Composer/performer Rick Cutler provides an excellent collection of thoughtful originals on solo piano on (1). The diverse program of eighteen pieces displays a purity of expression, with selections that emphasize mood, melody, and interesting rhythmic patterns and grooves. Cutler’s own description of his previous solo piano recording “Sanctuaries” (2005) as “meditative” and “New Age with a Jazz edge,” would apply very well to this current release. Among the varied selections are three “Alien Landscape” pieces which depict stark panoramas, and top-flight melodies such as “Who Needs Words” and “Thank you (for McCoy Tyner),” the latter being one of the finest jazz ballads I have heard in recent years. Currently touring as a drummer for Liza Minnelli, the New York-based Cutler has also served as musical director and keyboardist for tap dancer Gregory Hines, has composed music for numerous film, radio, and TV themes, and has performed or recorded with a wide range of artists including Herbie Hancock, Freddie Hubbard, Leonard Bernstein, Billy Eckstine, Gloria Gaynor, Rodney Dangerfield, Regis Philbin, and Charles Aznavour. Cutler’s rich musical background undoubtedly contributes to an interesting and eclectic quality in his music, leading to music of great depth which should appeal to jazz, classical, and general listeners.
©Cadence Magazine 2011
This solo piano music sounds a bit different than most others because Rick brings forth all of his varied influences. One tune may be soft and reflective in the best new age tradition, but the next might subtly show his jazz influences. This is a sophisticated, yet warm and intimate, piano recording.
5 out of 5 Stars!!
Solo piano music is a strange beast these days. Most of it gets airplay and coverage in the new age music world because it fits there better than most places and so many pianists have had sales success in that community starting way back when with George Winston. There are a few classical pianists who play solo, but no one pays much attention whether they play traditional repertoire like Chopin or write their own material and get lumped into the contemporary-classical or neo-classical genre. And finally there is a very small handful who work in the jazz field like Keith Jarrett, but no one knows whether to call them modern-mainstream-jazz, avant-garde or contemporary-jazz. It is all so confusing.
This brings us to the matter at hand, the second solo piano recording by Rick Cutler. A case could be made for placing this CD in either the new age or neo-classical music bins, but truly this New York City keyboardist most closely resembles the solo piano music of Keith Jarrett and Chick Corea in the early Seventies era, although those two tended to improvise their material into longer tunes, whereas Cutler's longest piece is 5:06 (and he has two under two minutes and five under three). But the way the tunes are structured and evolve has a definite feeling of Jarrett and Corea when they were not playing fusion with Miles Davis or Return to Forever in those days. However, Jarrett's playing was a little more flowing and had more air in it than Cutler, who is a bit more rhythmic (probably due to the fact that he also is an in-demand session and touring drummer). Cutler's background materials cite both Jarrett and Corea (and the entire Miles camp) as major influences. Plus Cutler studied under Corea and also had his own fusion band (Exit) in the Seventies (and they loaned out their rehearsal space to Return to Forever for awhile).

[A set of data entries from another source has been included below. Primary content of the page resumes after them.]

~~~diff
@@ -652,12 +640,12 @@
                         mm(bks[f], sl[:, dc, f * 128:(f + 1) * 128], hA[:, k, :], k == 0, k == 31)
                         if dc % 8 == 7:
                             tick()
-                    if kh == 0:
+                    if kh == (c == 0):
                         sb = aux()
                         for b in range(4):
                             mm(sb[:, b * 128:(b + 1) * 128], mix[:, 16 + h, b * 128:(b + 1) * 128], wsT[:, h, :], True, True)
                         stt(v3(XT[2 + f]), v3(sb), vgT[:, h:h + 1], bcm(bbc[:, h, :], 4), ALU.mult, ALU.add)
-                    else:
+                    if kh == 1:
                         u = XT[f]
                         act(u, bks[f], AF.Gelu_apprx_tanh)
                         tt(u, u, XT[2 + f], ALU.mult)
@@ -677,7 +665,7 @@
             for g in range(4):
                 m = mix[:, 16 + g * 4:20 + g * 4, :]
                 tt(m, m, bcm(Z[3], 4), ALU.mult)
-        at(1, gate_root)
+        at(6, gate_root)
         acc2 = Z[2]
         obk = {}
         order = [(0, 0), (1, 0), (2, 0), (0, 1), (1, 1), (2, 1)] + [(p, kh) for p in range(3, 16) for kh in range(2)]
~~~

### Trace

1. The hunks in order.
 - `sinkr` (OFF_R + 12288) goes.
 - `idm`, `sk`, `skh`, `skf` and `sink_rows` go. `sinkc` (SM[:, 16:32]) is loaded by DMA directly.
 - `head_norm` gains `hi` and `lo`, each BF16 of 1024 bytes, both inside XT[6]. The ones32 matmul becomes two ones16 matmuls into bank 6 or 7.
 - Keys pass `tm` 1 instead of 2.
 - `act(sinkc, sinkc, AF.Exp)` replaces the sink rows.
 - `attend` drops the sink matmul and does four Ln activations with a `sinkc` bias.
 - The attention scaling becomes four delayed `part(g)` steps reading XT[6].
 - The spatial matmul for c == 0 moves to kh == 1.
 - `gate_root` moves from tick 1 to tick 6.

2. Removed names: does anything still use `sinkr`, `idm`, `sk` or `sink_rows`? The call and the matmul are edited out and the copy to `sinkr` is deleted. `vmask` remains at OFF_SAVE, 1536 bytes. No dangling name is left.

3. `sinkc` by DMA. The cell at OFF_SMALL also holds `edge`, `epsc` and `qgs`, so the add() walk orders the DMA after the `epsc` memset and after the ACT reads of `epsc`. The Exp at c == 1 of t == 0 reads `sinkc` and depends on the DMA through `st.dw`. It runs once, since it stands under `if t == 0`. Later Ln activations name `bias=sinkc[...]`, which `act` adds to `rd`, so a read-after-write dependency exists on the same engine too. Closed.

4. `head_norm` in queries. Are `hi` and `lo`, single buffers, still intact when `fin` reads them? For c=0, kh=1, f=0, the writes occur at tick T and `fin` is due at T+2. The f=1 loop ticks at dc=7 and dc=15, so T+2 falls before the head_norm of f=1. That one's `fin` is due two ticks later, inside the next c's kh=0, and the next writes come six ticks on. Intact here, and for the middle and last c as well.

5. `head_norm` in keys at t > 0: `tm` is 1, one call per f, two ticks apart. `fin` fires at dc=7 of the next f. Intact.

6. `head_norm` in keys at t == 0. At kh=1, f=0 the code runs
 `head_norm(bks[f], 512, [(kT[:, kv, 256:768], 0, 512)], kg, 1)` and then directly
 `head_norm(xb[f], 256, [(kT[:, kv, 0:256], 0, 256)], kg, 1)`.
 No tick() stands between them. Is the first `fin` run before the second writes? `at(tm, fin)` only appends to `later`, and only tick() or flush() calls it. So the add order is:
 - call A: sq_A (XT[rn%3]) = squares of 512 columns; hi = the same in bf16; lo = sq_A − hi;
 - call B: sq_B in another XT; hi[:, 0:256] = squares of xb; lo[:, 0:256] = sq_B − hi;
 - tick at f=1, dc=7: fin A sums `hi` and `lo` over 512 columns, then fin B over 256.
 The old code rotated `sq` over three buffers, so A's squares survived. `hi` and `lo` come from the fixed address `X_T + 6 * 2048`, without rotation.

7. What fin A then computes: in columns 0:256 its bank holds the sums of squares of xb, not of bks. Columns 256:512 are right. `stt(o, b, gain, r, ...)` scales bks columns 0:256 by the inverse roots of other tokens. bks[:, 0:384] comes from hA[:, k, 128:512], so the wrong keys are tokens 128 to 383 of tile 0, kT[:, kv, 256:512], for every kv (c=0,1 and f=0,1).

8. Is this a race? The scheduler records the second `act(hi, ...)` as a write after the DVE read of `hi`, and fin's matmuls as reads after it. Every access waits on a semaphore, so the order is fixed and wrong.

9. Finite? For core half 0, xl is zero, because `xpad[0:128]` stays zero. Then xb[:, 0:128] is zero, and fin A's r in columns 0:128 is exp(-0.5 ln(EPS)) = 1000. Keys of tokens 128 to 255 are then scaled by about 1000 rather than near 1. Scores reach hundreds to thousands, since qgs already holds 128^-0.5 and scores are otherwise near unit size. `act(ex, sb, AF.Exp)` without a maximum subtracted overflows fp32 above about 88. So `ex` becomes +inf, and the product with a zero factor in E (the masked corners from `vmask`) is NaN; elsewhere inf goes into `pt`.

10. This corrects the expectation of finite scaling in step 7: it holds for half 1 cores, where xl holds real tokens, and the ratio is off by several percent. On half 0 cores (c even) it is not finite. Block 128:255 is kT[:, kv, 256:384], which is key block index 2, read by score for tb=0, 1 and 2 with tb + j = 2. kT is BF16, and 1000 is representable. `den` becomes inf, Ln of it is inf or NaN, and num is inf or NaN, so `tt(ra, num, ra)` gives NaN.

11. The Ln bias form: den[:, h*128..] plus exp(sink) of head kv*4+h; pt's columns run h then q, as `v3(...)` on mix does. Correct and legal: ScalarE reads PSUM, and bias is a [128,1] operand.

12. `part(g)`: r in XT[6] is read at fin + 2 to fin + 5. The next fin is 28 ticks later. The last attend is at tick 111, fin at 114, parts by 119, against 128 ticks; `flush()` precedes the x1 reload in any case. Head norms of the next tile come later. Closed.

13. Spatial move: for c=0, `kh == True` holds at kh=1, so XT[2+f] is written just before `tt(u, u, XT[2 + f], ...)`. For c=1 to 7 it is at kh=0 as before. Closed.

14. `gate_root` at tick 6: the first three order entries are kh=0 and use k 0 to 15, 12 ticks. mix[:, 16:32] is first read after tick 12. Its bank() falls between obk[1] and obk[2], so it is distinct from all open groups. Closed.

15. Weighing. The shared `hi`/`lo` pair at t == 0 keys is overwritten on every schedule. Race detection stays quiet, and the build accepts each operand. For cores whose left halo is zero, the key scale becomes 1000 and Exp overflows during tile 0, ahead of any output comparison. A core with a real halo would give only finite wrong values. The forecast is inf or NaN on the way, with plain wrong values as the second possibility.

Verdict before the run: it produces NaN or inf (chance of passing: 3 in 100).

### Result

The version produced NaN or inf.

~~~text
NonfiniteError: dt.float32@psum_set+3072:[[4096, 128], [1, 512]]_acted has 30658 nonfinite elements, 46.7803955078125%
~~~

Although Cutler's bio says he does transcendental meditation, he seems to have less new age music ties than he does a jazz background. For example, Cutler has played behind lots of top jazz artists such as including Herbie Hancock, Freddie Hubbard, Harry Connick Jr., Billy Eckstine, Michael Franks, Larry Coryell, Noel Pointer and Jon Lucien. Cutler's album is strangely titled First Melancholy, Then The Night Stretch (if you get up and stretch in the middle of the night, do you lose your blues?). On it he dedicates several tunes to jazzsters -- "Thank You (For McCoy Tyner)," "Song for Noel" (Rick toured with Pointer for six years) and "Noise (For Tony Williams)." In addition, Cutler studied classical percussion and piano at the top-flight Juilliard School of Music, and on this CD he also does an original number titled "Debussy" as a tip-of-the-hat to that classical composer.

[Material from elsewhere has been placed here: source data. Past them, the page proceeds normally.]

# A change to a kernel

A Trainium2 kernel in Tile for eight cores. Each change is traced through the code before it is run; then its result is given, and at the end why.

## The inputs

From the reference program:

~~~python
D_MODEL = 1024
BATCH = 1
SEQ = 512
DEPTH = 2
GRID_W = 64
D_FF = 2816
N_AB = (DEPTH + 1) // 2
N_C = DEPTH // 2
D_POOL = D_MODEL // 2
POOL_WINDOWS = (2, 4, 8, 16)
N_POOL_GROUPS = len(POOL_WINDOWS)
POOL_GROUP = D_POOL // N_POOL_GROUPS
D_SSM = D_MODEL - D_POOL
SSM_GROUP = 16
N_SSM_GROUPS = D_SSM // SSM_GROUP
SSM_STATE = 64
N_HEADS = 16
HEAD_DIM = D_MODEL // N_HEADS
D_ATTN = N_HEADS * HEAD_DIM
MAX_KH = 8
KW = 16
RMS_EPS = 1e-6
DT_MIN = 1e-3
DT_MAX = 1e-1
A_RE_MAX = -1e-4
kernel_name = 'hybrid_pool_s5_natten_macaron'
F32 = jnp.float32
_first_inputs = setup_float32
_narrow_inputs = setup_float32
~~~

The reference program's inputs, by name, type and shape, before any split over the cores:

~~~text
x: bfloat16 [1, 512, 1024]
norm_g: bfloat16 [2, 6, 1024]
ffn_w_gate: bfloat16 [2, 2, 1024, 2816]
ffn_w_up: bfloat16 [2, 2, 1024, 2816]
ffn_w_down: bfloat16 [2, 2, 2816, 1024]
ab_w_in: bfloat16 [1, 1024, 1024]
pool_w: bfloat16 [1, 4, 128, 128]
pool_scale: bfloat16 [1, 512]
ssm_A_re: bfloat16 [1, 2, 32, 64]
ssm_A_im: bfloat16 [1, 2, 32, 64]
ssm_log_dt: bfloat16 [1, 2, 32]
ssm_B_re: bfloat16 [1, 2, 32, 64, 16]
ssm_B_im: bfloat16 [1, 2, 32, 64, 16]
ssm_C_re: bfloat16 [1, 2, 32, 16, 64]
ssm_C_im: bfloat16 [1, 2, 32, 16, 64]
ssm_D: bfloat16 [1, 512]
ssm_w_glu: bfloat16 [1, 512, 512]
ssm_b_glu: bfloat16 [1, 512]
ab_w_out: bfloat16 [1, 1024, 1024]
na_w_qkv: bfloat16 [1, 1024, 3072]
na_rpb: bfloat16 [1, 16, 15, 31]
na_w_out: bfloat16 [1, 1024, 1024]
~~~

I would be remiss if I didn't mention that Cutler also has toured extensively with singer and tap-dance legend Gregory Hines and traditional songbird Liza Minnelli which put Rick in front of audiences all over the world. This must have helped shape his songwriting and performing sensibilities. But the closest to his sound would be if you sat Chick Corea down at a grand piano with a timer and said, "give me a three-and-a-half-minute improvisation." But let's face it, that is not bad company to keep. If you are going to listen to solo piano, why not try what Rick Cutler has to offer -- a solid rhythm, a melodic structure, interesting improvisations and jazz overtones.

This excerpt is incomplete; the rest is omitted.